Vitamin Hay © Max Fleischer‘Vitamin Hay’ was the very last of the Color Classics, a series that arguably already had run out of steam by 1938.

‘Vitamin Hay’ seems to have appeared almost as an afterthought, being released almost a year after the second to last Color Classic, ‘You Can’t Shoe a Horsefly‘. Like the previous three Color Classic cartoons it starred the boring burro duo of Hunky and Spunky.

This time Spunky refuses to eat his ‘vitamin hay’, and joins a goat in eating car parts. When he swallows a car horn he gets into trouble with some angry geese, and Hunky, once again, has to come to the rescue.

Hunky and Spunky never were remotely interesting to watch, and certainly not fit for the more adult war era, so I doubt whether anyone missed them when they were shelved. ‘Vitamin Hay’, is a fitting farewell to the donkeys, being as tiresome and as devoid of humor as the worst of their previous cartoons. Luckily, the Fleischer had a new, more daring star with ‘Superman‘. Yet he, like Popeye, had not been conceived by themselves, leaving Koko the Clown and Betty Boop the Fleischer’s only two successful creations during the long existence of their studio.

In hindsight the Fleischers’ Color Classics were a disappointing series that never fulfilled their promise. They never approached the quality of their original, Disney’s Silly Symphonies’, and most entries were ill-fated attempts at emulating the Disney style, resulting in sugary, childish and terribly unfunny cartoons. It was clear that in this series the Fleischers tried to be something they were not. This was a pity, for the contemporary Popeye series proved that they needn’t to. In the Popeye cartoons the Fleischers could stay true to themselves, producing some of the best shorts of the 1930s, including several classics, where in my opinion the Color Classics produced none, bar the very first one, the Betty Boop vehicle ‘Poor Cinderella‘ (1934).

Watch ‘Vitamin Hay’ yourself and tell me what you think:

‘Vitamin Hay’ is available on the DVD set ‘Somewhere in Dreamland – Max Fleischer’s Color Classics: The Definitive Collection’

Director: Dave Fleischer
Release Date: August 23, 1940
Stars: Hunky & Spunky
Rating:  ★★½
Review:

You Can't Shoe a Horsefly © Max Fleischer‘You Can’t Shoe a Horsefly’ opens with a tired Hunky & Spunky laying themselves down to sleep.

Unfortunately, Spunky is soon troubled by a horsefly, who looks like a miniature winged horse and who sings the title song. The antagonism between Spunky and the horsefly, which even leads to a chase scene makes ‘You Can’t Shoe a Horsefly’ the most modern of the Hunky & Spunky cartoons, and the only one fitting the then emerging chase cartoon era. However, it’s still Hunky who has to come to the rescue, killing the horsefly and all his friends in one stroke.

Composer Sammy Timberg nicely intertwines the lullaby ‘Go to Sleep My Baby’ (which I know best as sung by Oliver Hardy in ‘Brats’ from 1930), into the soundtrack when the two donkeys are trying to sleep.

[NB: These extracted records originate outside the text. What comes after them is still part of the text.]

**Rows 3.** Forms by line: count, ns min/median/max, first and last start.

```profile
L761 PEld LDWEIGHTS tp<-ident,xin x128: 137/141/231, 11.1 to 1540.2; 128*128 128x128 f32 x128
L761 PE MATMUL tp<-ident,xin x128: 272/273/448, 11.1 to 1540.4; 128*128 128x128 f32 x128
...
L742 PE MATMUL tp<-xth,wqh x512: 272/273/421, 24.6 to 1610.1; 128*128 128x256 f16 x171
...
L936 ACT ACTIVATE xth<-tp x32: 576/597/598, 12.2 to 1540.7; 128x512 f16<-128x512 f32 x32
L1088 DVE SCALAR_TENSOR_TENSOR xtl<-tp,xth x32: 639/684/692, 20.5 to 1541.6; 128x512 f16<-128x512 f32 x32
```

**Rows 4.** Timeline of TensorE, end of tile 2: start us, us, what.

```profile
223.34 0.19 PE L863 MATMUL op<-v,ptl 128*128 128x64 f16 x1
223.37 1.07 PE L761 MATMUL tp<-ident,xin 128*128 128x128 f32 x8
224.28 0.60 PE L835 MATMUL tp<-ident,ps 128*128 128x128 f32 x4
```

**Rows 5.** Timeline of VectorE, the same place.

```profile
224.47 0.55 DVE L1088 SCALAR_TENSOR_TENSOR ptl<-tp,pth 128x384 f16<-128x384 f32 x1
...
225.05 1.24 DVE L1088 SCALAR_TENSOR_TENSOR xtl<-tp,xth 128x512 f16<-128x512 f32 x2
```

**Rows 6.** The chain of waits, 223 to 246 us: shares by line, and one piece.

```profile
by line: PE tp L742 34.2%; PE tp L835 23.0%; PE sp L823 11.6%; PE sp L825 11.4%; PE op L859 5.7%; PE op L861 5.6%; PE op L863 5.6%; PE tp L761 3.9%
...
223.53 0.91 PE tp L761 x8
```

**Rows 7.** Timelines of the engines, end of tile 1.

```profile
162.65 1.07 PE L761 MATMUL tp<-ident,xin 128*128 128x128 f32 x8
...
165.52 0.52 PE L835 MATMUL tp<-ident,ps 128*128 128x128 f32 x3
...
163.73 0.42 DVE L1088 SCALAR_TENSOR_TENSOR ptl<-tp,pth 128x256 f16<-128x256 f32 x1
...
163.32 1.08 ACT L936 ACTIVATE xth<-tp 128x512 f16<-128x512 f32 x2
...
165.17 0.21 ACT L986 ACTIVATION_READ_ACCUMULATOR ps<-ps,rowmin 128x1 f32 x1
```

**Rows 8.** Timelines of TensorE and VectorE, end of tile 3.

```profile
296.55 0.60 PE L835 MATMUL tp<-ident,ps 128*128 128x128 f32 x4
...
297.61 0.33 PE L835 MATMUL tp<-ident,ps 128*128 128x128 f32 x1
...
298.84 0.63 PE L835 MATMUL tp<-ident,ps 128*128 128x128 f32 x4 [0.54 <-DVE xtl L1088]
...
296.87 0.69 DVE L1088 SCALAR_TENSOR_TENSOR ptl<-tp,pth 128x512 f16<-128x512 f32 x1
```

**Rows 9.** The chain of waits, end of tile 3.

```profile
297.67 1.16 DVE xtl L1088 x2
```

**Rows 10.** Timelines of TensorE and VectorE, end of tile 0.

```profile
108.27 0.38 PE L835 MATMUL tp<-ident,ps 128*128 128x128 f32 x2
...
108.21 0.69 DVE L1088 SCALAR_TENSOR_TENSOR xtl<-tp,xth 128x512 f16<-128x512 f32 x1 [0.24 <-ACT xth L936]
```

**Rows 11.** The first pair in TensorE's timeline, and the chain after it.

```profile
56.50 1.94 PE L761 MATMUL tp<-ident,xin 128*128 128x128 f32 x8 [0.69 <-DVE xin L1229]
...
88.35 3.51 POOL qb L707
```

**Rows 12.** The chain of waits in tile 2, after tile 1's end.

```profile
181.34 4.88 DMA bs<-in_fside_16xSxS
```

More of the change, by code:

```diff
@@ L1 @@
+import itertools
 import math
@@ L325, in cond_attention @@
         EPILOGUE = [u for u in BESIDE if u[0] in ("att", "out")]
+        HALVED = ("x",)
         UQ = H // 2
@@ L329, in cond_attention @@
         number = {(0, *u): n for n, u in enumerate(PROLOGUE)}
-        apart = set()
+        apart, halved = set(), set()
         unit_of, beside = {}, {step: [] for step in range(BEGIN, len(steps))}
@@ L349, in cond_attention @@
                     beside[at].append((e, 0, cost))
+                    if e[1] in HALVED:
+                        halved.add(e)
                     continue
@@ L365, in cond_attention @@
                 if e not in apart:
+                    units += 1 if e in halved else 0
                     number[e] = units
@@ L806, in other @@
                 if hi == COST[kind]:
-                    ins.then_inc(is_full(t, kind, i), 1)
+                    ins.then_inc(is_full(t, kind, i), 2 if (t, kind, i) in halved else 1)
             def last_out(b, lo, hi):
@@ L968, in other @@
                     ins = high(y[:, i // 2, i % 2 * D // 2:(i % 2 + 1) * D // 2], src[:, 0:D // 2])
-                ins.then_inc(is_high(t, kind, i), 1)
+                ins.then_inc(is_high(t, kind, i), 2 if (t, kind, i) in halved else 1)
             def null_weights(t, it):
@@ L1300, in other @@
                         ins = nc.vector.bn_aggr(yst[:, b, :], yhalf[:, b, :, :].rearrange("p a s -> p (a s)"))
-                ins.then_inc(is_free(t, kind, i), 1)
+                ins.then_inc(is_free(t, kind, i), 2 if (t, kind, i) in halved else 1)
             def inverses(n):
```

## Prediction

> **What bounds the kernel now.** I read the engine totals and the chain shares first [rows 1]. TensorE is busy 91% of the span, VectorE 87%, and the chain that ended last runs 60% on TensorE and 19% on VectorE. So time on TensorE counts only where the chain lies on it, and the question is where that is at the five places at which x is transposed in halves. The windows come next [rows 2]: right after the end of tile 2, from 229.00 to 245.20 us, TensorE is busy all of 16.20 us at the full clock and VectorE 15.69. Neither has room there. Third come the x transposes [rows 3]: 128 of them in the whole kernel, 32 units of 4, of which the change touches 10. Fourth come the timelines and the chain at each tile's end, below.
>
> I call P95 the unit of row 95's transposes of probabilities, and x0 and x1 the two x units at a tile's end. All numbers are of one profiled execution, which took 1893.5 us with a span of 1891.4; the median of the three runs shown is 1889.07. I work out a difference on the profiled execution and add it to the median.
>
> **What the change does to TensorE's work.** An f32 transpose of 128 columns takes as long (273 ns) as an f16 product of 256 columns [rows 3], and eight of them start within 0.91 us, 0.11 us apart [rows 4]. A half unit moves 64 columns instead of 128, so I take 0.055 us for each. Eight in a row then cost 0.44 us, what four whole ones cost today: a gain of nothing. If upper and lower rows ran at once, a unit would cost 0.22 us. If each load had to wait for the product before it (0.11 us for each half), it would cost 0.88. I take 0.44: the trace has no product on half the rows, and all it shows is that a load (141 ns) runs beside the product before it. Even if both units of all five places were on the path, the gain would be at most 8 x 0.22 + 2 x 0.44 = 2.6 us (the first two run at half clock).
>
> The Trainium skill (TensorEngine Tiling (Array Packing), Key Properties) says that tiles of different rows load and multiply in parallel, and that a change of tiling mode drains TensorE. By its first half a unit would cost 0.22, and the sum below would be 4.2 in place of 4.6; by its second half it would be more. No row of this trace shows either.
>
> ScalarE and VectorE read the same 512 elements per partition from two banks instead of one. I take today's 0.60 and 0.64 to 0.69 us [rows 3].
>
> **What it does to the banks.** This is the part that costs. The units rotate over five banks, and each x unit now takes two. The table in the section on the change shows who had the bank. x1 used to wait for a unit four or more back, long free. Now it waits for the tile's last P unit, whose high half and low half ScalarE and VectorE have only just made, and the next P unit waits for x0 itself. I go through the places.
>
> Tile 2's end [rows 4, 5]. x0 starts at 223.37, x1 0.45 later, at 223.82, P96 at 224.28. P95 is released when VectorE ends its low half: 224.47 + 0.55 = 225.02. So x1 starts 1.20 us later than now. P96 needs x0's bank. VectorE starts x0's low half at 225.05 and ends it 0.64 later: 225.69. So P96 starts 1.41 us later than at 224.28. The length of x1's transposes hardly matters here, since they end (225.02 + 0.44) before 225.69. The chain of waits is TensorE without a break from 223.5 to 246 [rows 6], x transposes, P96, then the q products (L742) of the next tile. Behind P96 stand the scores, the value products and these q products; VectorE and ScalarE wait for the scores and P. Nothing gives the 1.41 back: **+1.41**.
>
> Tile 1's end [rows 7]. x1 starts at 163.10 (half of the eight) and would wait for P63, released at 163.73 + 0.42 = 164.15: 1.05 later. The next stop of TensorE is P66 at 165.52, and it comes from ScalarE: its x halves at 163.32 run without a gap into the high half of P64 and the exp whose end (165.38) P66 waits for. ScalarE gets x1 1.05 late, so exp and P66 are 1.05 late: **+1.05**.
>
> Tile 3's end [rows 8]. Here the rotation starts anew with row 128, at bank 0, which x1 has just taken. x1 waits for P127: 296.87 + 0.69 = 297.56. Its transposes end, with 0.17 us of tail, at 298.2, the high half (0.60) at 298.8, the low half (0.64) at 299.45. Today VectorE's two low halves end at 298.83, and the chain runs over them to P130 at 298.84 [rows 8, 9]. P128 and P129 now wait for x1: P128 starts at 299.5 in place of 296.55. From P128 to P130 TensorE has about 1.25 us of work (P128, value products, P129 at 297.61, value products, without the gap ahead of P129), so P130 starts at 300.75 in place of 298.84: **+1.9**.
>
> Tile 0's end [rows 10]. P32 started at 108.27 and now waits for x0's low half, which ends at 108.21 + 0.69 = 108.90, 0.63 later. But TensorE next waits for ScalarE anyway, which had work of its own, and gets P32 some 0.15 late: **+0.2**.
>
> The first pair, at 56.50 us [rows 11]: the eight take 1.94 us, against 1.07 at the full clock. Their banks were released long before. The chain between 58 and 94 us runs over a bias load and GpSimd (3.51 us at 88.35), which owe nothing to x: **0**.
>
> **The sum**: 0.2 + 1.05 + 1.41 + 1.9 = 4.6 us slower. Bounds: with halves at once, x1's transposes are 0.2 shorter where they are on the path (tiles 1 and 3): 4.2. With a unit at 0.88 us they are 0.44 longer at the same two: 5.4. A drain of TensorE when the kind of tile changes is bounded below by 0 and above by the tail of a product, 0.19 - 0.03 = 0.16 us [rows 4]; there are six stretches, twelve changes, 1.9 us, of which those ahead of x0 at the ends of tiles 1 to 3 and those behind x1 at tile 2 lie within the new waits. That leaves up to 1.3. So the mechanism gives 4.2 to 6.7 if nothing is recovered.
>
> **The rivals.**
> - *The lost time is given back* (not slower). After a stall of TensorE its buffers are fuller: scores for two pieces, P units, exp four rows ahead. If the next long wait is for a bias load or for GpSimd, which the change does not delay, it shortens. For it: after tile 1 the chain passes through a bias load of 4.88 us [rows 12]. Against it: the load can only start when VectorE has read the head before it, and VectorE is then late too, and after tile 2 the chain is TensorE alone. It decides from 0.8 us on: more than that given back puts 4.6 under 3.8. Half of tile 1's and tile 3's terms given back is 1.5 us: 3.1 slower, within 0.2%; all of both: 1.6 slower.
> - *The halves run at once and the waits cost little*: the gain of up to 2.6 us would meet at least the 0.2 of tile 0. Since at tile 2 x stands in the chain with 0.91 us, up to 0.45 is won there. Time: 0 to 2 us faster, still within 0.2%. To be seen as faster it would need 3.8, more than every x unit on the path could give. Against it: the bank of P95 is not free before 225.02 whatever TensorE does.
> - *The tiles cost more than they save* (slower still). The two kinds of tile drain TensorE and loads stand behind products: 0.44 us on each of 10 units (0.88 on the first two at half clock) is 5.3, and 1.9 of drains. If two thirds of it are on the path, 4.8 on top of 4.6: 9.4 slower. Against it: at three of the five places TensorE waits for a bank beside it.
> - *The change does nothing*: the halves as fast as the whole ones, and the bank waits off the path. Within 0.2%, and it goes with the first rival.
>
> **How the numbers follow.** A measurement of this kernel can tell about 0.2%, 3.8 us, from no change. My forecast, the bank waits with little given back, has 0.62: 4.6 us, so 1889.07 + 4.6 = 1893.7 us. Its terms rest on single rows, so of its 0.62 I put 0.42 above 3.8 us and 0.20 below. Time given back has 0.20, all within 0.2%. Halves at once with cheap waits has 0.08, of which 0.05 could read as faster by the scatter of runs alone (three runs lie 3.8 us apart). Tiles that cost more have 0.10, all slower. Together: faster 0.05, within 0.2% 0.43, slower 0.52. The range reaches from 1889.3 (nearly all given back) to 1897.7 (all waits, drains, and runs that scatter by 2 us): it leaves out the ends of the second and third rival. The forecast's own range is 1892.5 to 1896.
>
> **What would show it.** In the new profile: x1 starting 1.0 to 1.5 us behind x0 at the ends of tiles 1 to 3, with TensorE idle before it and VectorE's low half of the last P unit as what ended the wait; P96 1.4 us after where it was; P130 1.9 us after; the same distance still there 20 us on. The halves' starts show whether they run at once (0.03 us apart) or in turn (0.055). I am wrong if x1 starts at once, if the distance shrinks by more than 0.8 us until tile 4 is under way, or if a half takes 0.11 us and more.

Watch ‘You Can’t Shoe a Horsefly’ yourself and tell me what you think:

‘You Can’t Shoe a Horsefly’ is available on the DVD set ‘Somewhere in Dreamland – Max Fleischer’s Color Classics: The Definitive Collection’

Director: Dave Fleischer
Release Date: July 19, 1940
Stars: Hunky & Spunky
Rating:  ★★★
Review:

Snubbed by a Snob © Max FleischerIn ‘Snubbed by a Snob’ Hunky & Spunky encounter a snobby race horse and his/her son.

Spunky wants to play with the young horse, who tries to get rid of the eager burro. At one point the foal eats too many apples and drinks too much water, and Spunky rescues him from an angry bull. So, in the end all’s well between the race horse and the burros.

‘Snubbed by a Snob’ is as boring as other Hunky & Spunky cartoons, but it’s rescued a little by the Cousin Louie gag, and the rather silly singing bull.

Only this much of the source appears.